------ Records supplied ------
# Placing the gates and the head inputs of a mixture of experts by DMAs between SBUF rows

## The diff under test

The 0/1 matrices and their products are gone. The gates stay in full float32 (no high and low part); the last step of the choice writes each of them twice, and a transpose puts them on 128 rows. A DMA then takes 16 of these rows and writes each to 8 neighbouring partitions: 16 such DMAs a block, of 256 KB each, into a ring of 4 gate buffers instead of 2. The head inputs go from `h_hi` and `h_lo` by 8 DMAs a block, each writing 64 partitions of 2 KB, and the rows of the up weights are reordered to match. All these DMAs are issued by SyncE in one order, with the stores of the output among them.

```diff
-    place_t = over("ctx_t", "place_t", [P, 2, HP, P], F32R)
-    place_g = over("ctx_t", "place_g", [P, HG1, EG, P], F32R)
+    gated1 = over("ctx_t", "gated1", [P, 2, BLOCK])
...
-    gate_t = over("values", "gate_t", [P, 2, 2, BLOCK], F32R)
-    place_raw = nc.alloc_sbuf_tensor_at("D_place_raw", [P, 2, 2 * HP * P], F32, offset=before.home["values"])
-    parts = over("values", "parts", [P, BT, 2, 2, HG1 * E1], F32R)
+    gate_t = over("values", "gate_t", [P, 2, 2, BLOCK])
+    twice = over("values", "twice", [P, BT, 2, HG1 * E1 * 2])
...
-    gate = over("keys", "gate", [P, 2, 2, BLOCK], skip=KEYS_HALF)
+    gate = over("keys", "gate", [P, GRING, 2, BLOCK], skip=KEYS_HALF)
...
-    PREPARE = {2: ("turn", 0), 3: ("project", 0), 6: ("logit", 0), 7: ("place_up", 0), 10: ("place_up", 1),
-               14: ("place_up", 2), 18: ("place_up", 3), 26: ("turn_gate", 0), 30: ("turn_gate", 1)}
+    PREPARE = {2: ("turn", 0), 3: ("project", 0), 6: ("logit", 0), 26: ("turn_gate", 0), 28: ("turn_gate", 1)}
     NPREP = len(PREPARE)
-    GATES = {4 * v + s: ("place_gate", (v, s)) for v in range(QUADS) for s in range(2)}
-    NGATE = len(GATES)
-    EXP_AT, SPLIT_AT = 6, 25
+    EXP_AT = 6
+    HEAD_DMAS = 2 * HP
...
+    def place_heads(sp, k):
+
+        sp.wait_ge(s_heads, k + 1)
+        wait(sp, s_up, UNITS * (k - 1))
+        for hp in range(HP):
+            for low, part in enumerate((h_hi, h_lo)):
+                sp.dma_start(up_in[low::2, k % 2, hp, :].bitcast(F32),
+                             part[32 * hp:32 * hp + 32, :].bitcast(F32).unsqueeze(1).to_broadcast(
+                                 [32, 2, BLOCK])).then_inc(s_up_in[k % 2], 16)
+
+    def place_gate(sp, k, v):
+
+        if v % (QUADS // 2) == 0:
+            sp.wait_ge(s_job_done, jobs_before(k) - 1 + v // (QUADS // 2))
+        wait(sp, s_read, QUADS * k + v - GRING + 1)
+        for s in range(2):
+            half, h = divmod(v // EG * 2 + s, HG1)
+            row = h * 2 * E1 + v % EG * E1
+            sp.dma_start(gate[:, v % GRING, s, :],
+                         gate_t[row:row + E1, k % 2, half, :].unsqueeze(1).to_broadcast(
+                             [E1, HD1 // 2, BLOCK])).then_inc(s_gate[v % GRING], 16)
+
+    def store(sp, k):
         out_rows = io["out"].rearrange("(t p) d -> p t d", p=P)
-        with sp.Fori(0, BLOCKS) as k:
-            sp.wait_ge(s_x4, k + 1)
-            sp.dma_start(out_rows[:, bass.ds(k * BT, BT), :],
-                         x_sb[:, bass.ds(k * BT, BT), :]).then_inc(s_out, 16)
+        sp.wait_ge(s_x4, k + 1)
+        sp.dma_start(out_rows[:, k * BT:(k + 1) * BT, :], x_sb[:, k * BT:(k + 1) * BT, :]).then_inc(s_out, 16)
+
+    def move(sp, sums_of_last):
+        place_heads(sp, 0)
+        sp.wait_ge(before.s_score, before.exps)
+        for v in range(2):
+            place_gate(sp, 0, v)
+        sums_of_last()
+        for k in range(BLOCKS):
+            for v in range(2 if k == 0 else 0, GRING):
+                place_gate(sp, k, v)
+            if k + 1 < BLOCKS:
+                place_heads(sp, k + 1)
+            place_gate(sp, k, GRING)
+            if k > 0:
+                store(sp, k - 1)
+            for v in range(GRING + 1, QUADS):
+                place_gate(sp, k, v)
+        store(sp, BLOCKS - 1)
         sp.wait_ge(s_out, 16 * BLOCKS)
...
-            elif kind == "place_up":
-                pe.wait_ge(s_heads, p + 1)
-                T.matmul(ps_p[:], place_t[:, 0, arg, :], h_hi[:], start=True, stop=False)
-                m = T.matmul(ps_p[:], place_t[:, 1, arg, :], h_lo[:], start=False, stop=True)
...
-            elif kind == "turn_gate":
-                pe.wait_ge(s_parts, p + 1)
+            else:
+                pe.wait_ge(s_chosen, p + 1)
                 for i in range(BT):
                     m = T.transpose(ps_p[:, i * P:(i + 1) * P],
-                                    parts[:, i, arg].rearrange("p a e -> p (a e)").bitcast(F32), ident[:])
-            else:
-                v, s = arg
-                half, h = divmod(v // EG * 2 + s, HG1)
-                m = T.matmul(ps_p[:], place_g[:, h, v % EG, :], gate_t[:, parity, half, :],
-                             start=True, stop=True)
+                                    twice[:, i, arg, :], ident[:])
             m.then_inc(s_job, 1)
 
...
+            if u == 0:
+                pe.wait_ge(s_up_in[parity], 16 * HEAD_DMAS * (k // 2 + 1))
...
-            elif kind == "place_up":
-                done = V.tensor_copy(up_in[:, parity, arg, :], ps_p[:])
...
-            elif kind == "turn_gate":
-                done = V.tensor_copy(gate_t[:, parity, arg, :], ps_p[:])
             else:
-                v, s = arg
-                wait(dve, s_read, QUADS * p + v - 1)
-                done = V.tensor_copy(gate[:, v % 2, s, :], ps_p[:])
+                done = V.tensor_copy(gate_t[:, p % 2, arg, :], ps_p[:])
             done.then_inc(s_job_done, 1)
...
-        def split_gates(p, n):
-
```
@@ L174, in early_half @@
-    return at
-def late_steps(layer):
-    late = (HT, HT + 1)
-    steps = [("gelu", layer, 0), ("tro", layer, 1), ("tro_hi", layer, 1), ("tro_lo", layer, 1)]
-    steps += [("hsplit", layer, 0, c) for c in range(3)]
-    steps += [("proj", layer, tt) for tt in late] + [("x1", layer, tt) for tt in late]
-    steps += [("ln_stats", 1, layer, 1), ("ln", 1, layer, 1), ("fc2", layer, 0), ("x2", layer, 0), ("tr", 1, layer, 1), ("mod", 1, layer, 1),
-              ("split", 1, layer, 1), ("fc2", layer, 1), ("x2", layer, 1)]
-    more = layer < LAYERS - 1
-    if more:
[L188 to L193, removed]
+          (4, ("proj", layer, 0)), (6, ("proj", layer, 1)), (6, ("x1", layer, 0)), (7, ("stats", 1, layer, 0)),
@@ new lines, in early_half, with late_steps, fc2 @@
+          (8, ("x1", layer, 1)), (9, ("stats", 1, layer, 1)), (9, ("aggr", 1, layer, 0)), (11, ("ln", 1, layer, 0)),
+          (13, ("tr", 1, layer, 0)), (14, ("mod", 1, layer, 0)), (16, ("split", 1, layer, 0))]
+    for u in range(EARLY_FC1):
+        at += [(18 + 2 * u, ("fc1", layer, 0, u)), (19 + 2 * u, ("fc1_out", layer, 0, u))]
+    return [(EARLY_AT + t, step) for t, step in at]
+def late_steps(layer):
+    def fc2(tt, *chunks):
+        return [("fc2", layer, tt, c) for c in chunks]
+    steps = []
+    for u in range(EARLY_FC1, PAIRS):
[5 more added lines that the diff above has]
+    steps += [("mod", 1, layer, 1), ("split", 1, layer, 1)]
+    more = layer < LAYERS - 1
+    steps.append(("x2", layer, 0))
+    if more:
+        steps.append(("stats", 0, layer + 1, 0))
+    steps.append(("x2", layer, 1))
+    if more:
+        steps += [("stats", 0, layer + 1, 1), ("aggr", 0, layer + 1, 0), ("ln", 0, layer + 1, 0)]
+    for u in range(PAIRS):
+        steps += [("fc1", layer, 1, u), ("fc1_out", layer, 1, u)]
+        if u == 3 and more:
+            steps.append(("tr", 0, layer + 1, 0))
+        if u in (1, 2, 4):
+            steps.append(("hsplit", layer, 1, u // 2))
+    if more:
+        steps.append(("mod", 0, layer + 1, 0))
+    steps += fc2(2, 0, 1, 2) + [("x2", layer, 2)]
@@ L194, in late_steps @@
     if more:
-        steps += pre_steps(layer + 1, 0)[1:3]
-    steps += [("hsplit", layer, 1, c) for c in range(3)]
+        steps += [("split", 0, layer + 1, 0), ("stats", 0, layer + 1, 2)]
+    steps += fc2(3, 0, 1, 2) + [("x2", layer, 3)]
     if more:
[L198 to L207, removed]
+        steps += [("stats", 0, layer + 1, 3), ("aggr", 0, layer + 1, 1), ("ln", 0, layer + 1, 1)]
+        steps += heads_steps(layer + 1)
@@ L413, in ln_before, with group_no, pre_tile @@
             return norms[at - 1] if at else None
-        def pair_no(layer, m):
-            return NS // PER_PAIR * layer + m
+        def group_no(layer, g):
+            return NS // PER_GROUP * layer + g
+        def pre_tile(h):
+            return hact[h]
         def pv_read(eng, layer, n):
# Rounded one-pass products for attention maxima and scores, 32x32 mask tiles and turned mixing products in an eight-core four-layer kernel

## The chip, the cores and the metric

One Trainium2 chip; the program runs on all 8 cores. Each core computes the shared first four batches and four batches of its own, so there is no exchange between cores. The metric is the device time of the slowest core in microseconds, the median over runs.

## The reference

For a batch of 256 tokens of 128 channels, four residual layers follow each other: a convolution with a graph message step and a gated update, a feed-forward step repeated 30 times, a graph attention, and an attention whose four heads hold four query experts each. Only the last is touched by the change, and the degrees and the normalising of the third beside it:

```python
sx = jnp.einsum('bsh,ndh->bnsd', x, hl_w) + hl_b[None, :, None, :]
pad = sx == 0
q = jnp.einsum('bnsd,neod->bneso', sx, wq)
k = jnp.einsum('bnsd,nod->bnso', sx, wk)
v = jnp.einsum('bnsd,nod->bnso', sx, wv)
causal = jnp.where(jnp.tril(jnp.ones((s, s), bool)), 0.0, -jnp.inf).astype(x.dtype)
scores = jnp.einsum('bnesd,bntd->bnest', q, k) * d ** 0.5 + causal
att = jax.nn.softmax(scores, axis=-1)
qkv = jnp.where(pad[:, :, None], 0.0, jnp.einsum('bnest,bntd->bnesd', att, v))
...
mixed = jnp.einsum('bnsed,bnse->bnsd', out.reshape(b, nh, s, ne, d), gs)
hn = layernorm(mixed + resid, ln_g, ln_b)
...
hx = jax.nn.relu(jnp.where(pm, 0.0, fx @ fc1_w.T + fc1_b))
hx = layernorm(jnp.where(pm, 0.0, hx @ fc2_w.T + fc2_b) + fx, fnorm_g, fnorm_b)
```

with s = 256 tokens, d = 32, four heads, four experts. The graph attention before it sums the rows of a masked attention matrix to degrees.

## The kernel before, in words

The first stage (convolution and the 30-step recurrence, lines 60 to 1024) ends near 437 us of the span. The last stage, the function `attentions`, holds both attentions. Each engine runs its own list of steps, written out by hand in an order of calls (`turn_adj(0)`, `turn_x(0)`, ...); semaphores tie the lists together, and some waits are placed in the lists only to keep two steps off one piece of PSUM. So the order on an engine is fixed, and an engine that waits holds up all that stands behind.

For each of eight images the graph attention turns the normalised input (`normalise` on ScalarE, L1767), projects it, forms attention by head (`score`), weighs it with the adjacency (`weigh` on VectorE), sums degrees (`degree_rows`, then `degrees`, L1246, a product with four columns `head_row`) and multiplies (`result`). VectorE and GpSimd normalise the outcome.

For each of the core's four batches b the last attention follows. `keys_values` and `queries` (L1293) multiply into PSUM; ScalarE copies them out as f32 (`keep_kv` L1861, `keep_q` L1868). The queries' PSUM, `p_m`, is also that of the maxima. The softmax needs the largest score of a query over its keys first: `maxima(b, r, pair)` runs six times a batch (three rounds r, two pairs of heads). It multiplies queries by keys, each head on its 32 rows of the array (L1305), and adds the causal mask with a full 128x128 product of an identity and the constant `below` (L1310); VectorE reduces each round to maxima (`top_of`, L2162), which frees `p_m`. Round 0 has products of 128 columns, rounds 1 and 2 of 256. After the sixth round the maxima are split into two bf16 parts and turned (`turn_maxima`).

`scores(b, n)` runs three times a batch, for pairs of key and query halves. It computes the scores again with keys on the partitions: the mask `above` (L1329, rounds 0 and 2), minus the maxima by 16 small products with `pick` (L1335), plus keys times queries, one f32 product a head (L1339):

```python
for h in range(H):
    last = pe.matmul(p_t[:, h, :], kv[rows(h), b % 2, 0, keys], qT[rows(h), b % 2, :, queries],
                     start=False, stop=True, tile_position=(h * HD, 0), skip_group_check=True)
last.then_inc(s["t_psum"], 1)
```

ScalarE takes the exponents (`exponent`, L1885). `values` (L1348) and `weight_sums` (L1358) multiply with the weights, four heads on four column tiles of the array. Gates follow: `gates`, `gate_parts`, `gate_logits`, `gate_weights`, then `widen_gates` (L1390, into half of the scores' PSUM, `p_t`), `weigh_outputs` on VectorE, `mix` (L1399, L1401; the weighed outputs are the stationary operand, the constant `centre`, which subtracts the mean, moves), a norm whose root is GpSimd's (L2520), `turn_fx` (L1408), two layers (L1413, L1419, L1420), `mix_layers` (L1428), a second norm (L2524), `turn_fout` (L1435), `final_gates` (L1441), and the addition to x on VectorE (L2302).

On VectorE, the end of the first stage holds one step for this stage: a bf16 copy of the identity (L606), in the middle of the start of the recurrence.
------
Counting the lines of the material that hold the string "causal", state the total and nothing besides.

3